= Siriththiran =

Siriththiran was popular monthly Tamil magazine published in Sri Lanka. It started publishing in 1963 in Colombo. Then it was shifted to Jaffna in 1971 and continued there until 1987. The founder and first editor of the magazine was C. Sivanganasundaram. Also known as Siriththiran Sunthar among the Tamil literates, he started his career as a cartoonist.

Siriththiran stopped publishing during the 1987 war between the Liberation Tigers of Tamil Eelam and the Indian Peace Keeping Force and started again in Jaffna during the 1990s and continued until 1995. The magazine has released 318 volumes. It contained stories, short stories, novels, and cartoons.

From the beginning, the magazines were printed at Suthanthiran Printers located in Bandaranayake Street in Colombo. Then, in 1970 it was shifted to Kumaran Printers located in St. Benedict Street. In 1971, it started printing in Sri Lanka Printers located at 67, Brown Street, Jaffna. In 1974 it was shifted to Navalar Street.

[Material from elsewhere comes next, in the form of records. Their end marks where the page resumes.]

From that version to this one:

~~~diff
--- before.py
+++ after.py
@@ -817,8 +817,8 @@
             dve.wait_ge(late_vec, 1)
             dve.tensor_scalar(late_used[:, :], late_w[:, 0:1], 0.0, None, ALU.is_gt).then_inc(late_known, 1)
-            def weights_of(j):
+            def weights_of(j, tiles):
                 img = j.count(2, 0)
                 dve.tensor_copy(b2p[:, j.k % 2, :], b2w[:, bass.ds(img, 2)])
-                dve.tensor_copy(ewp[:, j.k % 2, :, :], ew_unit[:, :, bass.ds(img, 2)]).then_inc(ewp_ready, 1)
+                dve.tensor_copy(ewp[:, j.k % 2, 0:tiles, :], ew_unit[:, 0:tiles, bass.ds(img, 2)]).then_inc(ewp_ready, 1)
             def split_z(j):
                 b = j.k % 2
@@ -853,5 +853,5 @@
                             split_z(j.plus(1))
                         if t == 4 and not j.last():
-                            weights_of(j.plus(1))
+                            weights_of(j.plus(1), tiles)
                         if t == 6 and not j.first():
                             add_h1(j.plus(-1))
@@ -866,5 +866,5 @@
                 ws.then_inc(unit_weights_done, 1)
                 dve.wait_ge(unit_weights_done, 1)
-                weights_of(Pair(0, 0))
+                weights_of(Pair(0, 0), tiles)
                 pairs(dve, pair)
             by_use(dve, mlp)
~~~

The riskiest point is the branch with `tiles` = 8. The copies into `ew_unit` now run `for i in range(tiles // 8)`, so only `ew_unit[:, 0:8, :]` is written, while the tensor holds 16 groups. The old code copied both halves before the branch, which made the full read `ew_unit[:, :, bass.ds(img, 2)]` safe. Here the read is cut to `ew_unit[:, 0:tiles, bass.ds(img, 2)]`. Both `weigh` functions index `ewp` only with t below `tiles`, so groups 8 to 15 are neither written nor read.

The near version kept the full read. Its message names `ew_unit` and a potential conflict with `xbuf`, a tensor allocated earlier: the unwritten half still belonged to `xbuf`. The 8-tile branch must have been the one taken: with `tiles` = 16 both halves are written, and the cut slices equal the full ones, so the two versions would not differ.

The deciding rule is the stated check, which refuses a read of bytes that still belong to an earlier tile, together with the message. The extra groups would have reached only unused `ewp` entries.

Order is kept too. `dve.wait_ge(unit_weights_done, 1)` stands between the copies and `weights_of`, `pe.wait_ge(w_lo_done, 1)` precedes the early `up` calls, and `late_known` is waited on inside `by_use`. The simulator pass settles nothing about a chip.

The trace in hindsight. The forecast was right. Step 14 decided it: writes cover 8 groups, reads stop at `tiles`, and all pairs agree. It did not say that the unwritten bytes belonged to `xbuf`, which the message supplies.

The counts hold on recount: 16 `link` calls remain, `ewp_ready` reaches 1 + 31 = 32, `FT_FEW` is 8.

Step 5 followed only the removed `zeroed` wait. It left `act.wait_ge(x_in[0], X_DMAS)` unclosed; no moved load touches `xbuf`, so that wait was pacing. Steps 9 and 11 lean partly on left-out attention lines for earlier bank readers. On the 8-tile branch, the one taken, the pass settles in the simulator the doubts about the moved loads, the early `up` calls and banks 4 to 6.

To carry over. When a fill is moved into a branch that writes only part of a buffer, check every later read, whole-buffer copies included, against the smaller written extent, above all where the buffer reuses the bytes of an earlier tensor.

Mr Suresh Kanapathi acquired the right to publish the Magazine in 2020 as part of his effort to bring back history, as he was interested in museum related projects. Siriththiran was relaunched in January 2021 by Mr Suresh Kanapathi. Publication was stopped again in 2022 due to COVID19 and management in Jaffna left. It now continues again from January 2023 as E Magazine and it will continue as printed and e magazine as it management says. It is not new for Siriththiran Magazine to face many challenges since its launch in 1963. The non-profit organisation Centre for Creativity and Innovation, based in Jaffna, publishes the magazine.